After locating the line that contains "(9 more changed lines are left out.)" in the records below, write out exactly that line and each line after it through the one that contains "The changed kernel takes", and nothing else.

### TASK INPUTS
--

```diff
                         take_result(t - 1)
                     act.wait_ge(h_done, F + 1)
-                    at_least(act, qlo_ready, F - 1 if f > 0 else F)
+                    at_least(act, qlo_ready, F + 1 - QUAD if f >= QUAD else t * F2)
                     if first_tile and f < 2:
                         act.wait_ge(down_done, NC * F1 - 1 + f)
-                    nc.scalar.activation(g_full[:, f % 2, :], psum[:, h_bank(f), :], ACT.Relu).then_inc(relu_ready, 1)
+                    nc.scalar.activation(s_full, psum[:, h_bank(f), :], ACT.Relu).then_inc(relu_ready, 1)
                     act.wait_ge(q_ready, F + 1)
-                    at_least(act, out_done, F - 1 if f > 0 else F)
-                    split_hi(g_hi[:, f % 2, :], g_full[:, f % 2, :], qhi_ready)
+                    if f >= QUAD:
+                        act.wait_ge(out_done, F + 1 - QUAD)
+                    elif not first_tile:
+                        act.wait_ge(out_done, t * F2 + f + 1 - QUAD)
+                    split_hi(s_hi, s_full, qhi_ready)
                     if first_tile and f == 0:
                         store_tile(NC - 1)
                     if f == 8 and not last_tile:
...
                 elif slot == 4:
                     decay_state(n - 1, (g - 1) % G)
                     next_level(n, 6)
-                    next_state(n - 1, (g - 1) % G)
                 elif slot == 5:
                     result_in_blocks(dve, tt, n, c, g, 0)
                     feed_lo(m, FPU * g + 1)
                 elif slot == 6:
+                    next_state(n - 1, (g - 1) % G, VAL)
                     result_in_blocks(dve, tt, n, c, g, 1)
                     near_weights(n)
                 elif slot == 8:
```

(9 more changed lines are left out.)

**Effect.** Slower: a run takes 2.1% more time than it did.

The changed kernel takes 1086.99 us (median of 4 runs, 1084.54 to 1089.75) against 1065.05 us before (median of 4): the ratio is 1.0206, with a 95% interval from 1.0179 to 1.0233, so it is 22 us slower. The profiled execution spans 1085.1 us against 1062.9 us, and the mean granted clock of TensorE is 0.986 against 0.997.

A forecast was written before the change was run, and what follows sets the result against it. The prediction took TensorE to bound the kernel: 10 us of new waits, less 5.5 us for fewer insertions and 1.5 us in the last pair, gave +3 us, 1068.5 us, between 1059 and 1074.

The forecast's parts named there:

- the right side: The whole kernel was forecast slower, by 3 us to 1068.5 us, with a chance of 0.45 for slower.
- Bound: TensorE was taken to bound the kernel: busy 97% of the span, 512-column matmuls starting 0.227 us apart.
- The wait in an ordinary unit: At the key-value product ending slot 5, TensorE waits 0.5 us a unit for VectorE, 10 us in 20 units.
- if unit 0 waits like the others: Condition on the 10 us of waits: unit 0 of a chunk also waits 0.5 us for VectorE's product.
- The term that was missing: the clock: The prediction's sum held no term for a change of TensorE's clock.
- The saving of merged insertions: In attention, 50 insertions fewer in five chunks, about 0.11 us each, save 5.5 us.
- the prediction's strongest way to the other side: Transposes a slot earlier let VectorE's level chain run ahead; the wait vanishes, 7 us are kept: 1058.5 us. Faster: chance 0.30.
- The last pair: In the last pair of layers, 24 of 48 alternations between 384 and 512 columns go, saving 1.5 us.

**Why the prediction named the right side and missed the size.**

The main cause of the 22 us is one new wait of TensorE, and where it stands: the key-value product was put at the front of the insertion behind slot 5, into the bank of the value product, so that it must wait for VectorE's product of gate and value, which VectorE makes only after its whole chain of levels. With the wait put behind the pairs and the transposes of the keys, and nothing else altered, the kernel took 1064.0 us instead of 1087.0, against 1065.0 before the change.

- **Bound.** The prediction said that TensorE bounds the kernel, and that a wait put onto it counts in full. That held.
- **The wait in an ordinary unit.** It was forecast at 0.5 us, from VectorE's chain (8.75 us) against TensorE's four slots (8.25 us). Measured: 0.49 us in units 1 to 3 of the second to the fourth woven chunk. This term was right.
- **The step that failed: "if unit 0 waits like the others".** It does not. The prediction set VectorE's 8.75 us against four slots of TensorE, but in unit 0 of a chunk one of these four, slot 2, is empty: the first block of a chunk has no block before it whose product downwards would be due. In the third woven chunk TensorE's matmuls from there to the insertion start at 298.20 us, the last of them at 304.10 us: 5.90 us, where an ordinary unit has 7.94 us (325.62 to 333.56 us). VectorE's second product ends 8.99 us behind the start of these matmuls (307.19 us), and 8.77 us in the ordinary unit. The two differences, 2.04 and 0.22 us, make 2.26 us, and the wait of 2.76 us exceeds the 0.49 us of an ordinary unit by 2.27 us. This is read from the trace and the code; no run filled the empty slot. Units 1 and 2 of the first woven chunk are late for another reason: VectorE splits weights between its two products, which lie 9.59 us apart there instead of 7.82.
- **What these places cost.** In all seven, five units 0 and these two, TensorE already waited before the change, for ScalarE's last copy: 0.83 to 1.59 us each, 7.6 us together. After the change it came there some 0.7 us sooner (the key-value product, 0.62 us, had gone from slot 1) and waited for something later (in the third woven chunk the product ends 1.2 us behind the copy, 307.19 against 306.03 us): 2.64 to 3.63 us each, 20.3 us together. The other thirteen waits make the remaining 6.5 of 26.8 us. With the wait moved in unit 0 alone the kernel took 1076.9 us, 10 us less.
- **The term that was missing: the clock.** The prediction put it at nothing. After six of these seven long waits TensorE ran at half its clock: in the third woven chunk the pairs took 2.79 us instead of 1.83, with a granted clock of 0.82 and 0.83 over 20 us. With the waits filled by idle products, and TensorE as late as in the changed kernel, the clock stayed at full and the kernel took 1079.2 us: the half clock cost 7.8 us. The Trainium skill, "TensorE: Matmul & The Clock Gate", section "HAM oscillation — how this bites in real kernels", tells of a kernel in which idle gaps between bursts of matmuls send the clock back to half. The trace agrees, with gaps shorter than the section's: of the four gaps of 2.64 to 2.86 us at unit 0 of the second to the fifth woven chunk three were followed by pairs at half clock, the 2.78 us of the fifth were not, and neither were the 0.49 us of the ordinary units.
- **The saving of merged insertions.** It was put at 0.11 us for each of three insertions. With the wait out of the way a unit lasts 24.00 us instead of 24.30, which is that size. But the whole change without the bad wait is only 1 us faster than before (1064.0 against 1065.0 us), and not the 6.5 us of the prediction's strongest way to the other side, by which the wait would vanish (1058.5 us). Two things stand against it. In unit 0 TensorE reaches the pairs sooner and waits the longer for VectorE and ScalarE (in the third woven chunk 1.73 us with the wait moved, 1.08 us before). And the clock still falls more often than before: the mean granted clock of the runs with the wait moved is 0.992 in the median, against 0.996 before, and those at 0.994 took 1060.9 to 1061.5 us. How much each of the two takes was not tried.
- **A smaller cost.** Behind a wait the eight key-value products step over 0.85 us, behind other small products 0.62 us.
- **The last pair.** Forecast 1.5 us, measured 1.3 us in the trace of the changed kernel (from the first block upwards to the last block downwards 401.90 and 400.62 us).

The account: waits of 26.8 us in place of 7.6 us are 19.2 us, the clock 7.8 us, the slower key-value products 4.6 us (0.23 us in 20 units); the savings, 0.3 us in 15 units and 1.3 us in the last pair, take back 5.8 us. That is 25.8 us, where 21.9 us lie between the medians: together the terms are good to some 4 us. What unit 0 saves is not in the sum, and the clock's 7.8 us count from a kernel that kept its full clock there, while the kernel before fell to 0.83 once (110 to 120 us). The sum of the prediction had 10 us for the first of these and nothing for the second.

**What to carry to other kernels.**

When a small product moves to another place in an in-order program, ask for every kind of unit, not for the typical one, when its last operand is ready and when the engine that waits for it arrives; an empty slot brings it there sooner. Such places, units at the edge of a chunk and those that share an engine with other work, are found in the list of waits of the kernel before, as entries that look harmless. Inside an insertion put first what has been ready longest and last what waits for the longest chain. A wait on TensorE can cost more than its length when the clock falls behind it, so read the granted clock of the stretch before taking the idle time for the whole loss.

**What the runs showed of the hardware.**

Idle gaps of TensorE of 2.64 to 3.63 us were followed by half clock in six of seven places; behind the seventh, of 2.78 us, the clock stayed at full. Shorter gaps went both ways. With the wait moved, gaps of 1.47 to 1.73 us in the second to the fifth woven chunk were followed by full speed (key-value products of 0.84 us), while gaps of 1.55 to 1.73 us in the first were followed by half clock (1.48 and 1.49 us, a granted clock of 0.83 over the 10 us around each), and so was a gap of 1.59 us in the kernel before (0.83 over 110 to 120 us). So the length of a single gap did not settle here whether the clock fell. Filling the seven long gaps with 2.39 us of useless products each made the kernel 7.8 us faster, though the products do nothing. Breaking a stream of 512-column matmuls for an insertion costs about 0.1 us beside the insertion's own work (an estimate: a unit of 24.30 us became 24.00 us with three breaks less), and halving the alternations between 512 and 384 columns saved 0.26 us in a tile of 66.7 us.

--

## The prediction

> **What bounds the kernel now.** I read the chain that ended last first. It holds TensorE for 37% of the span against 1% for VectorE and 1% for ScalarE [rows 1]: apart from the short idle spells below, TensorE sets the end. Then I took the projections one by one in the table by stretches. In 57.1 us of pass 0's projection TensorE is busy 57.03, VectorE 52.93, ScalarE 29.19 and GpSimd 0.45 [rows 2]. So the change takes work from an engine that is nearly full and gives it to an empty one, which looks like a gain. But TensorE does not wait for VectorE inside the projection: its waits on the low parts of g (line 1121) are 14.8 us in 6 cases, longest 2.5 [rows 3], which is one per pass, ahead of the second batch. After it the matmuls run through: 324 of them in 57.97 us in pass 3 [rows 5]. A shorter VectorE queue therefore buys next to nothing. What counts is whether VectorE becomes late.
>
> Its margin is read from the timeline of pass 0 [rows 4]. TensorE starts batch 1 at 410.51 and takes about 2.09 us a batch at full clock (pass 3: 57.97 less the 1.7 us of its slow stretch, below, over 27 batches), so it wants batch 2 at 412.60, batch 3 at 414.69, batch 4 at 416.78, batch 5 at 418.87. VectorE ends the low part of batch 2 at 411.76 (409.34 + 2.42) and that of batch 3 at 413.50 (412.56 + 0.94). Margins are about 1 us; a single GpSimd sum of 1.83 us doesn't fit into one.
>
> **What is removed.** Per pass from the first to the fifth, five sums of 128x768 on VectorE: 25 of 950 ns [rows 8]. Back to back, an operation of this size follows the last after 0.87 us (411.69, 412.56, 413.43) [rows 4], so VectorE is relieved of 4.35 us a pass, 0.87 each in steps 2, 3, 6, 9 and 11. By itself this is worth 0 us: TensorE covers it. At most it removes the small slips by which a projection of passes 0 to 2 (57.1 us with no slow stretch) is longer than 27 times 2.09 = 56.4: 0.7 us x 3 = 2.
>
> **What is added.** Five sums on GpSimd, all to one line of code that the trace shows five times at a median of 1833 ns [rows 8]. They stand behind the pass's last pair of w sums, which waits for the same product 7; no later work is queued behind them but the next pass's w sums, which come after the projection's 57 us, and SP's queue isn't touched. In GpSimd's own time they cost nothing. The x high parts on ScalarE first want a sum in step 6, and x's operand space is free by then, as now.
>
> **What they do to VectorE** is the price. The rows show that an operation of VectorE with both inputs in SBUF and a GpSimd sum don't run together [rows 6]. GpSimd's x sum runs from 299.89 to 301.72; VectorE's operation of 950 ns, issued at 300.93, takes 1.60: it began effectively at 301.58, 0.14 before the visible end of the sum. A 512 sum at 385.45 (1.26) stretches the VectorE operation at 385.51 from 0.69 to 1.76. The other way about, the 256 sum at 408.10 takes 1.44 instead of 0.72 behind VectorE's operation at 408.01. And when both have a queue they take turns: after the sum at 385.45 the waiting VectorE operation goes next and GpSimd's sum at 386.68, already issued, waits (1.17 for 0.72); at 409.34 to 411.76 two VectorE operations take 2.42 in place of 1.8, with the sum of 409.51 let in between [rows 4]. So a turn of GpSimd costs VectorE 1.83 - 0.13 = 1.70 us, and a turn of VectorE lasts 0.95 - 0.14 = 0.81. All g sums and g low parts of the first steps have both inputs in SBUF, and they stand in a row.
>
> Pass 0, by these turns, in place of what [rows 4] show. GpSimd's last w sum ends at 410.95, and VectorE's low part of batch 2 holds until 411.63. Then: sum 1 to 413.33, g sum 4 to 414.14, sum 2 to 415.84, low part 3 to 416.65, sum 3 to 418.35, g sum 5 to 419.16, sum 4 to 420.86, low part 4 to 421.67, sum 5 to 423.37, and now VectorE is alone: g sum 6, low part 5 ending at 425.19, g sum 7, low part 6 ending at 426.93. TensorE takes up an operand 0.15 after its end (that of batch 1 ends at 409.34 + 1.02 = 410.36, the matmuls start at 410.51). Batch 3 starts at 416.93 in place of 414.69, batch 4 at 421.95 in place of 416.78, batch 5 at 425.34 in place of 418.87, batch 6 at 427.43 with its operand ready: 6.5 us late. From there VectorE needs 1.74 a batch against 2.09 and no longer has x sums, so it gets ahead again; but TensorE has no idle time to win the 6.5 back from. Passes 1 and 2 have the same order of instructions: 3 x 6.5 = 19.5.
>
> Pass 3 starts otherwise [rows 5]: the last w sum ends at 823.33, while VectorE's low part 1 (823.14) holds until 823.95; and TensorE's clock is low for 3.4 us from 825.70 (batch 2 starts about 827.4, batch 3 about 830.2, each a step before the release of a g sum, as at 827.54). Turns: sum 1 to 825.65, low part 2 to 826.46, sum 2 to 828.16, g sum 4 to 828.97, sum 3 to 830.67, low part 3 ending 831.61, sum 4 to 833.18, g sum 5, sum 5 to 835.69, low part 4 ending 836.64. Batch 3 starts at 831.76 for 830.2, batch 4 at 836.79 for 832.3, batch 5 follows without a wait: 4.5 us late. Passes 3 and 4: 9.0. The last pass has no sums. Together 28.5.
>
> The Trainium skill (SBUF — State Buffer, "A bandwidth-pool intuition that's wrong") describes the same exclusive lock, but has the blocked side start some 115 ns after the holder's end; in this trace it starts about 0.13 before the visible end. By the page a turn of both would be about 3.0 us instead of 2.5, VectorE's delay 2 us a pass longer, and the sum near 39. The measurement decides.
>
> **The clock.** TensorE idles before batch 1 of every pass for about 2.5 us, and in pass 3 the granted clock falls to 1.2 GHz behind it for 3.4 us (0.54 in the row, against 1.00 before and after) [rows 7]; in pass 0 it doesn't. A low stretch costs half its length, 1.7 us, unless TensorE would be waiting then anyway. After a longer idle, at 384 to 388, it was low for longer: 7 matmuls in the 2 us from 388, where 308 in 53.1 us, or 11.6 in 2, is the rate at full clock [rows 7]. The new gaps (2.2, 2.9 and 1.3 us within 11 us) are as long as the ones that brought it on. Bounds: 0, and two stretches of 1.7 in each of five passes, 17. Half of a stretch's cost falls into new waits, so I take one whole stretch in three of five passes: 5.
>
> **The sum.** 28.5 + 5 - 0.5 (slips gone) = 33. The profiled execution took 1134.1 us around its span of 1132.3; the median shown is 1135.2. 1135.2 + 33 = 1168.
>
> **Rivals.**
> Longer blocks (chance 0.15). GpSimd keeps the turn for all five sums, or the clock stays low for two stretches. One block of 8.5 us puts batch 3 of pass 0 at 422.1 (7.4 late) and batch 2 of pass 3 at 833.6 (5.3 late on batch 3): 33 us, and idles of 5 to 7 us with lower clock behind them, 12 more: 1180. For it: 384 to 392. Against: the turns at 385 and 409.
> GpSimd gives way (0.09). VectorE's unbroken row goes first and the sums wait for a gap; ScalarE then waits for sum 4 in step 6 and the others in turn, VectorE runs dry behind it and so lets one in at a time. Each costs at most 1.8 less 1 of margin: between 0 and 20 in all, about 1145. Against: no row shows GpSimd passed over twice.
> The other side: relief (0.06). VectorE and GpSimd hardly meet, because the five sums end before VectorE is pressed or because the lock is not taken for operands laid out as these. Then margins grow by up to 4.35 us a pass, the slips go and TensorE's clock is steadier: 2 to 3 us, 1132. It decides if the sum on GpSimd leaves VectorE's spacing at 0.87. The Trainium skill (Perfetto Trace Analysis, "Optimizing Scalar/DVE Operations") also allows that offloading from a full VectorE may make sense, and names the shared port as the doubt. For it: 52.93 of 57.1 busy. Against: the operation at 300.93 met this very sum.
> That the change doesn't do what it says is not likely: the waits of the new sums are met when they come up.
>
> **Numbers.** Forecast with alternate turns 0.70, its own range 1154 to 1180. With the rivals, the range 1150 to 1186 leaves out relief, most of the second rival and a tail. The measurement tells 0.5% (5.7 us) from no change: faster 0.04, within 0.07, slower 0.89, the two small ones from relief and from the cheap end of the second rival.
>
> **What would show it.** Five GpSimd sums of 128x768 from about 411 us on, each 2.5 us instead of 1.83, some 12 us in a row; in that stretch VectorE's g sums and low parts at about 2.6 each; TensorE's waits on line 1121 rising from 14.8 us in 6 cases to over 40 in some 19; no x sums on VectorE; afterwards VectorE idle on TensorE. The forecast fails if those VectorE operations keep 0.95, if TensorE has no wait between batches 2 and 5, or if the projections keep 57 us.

--

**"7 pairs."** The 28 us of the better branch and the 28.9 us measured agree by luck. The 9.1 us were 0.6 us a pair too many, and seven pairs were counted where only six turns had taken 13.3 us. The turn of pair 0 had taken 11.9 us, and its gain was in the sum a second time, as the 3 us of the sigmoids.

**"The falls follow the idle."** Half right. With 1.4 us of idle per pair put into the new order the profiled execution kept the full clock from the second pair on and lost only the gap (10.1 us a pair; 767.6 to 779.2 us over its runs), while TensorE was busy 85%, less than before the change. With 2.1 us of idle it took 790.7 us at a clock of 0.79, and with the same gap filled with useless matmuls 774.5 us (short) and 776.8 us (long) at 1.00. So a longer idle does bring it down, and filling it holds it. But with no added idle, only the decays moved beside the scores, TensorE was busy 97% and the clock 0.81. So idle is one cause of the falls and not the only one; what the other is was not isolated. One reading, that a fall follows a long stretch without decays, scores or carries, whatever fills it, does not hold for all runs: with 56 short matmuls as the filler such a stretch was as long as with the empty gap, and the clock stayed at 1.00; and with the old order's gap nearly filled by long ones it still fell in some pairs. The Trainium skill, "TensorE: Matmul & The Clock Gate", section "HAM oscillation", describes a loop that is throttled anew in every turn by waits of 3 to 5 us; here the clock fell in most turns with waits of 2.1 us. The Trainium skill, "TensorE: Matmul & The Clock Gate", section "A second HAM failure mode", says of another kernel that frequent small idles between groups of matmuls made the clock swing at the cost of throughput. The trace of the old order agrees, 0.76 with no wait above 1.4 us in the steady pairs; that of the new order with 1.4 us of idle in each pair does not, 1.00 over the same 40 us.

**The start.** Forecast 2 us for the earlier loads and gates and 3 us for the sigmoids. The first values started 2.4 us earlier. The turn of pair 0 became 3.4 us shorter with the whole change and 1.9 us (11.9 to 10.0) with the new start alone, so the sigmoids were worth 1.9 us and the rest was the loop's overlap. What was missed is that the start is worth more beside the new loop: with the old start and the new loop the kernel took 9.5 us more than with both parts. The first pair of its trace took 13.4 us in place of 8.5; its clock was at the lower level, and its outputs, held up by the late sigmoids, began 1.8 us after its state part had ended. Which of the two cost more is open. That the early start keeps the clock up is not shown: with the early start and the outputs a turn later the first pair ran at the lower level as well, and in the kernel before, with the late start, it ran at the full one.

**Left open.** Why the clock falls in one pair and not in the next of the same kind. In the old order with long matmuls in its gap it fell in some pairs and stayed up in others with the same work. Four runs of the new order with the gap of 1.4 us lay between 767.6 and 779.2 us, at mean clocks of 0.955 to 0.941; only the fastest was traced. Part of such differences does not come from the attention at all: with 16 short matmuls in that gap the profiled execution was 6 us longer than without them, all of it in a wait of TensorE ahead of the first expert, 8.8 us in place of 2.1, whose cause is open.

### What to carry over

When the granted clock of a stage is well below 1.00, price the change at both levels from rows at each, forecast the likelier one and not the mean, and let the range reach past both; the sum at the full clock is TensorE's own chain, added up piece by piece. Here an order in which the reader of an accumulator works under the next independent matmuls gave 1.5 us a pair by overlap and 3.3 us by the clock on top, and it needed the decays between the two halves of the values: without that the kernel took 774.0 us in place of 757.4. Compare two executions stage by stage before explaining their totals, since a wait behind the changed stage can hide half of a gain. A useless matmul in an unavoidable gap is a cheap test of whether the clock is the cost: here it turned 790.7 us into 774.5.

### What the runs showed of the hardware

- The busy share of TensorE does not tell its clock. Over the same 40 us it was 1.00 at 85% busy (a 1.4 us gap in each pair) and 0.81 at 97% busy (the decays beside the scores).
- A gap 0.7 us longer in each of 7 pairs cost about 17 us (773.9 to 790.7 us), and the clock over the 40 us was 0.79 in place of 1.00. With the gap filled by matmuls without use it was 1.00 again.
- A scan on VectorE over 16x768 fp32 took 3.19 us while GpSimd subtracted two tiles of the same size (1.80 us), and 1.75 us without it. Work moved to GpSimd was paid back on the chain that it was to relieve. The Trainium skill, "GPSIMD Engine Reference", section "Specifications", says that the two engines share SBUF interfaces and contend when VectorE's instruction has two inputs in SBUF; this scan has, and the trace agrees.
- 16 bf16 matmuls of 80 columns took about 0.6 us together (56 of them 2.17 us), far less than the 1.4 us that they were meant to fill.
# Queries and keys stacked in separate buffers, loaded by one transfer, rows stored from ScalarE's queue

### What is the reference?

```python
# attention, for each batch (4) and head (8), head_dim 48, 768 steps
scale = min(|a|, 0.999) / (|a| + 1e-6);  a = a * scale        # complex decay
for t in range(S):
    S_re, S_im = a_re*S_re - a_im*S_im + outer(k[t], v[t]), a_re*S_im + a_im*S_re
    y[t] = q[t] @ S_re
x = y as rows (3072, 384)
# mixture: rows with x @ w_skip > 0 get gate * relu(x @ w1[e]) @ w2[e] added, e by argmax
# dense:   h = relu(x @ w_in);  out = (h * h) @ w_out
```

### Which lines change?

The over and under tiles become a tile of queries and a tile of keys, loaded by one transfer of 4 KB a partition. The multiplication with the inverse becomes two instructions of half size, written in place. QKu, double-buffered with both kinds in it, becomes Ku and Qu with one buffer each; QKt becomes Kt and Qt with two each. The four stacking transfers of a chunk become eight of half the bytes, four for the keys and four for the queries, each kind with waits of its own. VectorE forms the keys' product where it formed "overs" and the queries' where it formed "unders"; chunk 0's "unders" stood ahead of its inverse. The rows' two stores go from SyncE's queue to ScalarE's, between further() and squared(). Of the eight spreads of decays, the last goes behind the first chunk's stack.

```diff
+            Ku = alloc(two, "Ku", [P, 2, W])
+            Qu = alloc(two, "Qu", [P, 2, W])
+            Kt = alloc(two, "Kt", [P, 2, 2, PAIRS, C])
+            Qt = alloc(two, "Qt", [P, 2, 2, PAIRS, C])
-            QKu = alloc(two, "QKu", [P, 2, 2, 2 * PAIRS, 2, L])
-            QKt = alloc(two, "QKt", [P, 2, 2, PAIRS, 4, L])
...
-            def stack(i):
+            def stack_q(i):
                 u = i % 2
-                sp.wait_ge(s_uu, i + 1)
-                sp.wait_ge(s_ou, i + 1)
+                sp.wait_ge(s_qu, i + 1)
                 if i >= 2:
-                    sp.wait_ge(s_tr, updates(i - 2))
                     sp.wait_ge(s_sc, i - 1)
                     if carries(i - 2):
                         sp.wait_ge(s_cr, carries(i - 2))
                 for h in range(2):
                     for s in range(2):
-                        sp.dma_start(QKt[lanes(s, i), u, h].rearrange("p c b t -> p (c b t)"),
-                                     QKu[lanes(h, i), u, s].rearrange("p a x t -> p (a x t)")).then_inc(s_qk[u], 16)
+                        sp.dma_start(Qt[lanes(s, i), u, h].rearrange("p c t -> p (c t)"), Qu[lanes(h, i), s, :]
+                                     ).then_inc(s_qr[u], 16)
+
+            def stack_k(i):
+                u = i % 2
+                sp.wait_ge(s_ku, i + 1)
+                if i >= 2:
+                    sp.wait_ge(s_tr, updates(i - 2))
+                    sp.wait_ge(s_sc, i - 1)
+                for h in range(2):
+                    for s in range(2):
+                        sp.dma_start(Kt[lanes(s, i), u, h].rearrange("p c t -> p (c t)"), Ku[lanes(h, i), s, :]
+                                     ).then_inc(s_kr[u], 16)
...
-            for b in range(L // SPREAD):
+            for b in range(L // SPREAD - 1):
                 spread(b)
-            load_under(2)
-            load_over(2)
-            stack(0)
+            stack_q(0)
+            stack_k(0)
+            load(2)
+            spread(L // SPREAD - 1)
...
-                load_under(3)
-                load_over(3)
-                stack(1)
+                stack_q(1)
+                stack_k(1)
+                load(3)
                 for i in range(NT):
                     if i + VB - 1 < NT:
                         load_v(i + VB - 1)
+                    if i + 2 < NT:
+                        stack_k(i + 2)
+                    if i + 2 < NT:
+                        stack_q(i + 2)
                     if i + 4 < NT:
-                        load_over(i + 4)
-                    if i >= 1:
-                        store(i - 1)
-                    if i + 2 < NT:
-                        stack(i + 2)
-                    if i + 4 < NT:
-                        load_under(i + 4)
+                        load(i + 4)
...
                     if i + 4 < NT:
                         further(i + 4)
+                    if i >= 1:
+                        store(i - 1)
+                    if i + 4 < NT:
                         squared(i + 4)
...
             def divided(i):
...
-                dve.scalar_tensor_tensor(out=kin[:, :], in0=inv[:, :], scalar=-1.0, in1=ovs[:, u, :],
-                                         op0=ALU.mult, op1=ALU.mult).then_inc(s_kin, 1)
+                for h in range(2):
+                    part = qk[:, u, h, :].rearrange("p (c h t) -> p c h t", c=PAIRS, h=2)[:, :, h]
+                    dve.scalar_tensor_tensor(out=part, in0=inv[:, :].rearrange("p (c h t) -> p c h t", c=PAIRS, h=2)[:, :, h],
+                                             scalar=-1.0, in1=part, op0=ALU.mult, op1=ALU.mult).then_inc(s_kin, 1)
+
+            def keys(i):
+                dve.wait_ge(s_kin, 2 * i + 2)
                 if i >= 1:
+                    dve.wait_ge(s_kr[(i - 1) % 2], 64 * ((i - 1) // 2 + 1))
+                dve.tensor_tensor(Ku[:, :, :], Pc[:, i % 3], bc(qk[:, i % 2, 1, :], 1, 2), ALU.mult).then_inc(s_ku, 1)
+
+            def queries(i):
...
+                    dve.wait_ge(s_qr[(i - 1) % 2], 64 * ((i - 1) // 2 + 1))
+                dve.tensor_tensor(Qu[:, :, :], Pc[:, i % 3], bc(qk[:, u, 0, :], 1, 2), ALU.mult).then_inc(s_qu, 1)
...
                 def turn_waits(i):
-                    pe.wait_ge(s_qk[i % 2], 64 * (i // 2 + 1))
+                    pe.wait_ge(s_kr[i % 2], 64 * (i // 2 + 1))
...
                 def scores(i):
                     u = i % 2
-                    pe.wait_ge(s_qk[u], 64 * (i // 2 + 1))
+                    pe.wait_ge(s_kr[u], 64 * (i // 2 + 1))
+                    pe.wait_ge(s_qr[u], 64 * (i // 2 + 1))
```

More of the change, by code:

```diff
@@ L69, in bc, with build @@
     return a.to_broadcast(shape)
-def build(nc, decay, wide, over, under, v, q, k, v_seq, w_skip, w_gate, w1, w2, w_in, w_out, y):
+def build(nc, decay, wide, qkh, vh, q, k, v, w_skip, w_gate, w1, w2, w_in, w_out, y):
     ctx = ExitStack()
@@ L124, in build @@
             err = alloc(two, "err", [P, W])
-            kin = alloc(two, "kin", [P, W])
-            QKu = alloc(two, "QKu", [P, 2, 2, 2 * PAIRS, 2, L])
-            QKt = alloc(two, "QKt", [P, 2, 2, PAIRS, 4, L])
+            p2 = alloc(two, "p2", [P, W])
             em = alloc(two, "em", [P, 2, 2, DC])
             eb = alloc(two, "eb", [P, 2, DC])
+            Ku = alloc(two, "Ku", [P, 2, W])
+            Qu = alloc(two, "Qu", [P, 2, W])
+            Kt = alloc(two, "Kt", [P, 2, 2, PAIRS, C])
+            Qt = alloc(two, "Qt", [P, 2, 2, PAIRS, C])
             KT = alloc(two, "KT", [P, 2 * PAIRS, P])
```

--

### RESULT
(9 more changed lines are left out.)

**Effect.** Slower: a run takes 2.1% more time than it did.

The changed kernel takes 1086.99 us (median of 4 runs, 1084.54 to 1089.75) against 1065.05 us before (median of 4): the ratio is 1.0206, with a 95% interval from 1.0179 to 1.0233, so it is 22 us slower. The profiled execution spans 1085.1 us against 1062.9 us, and the mean granted clock of TensorE is 0.986 against 0.997.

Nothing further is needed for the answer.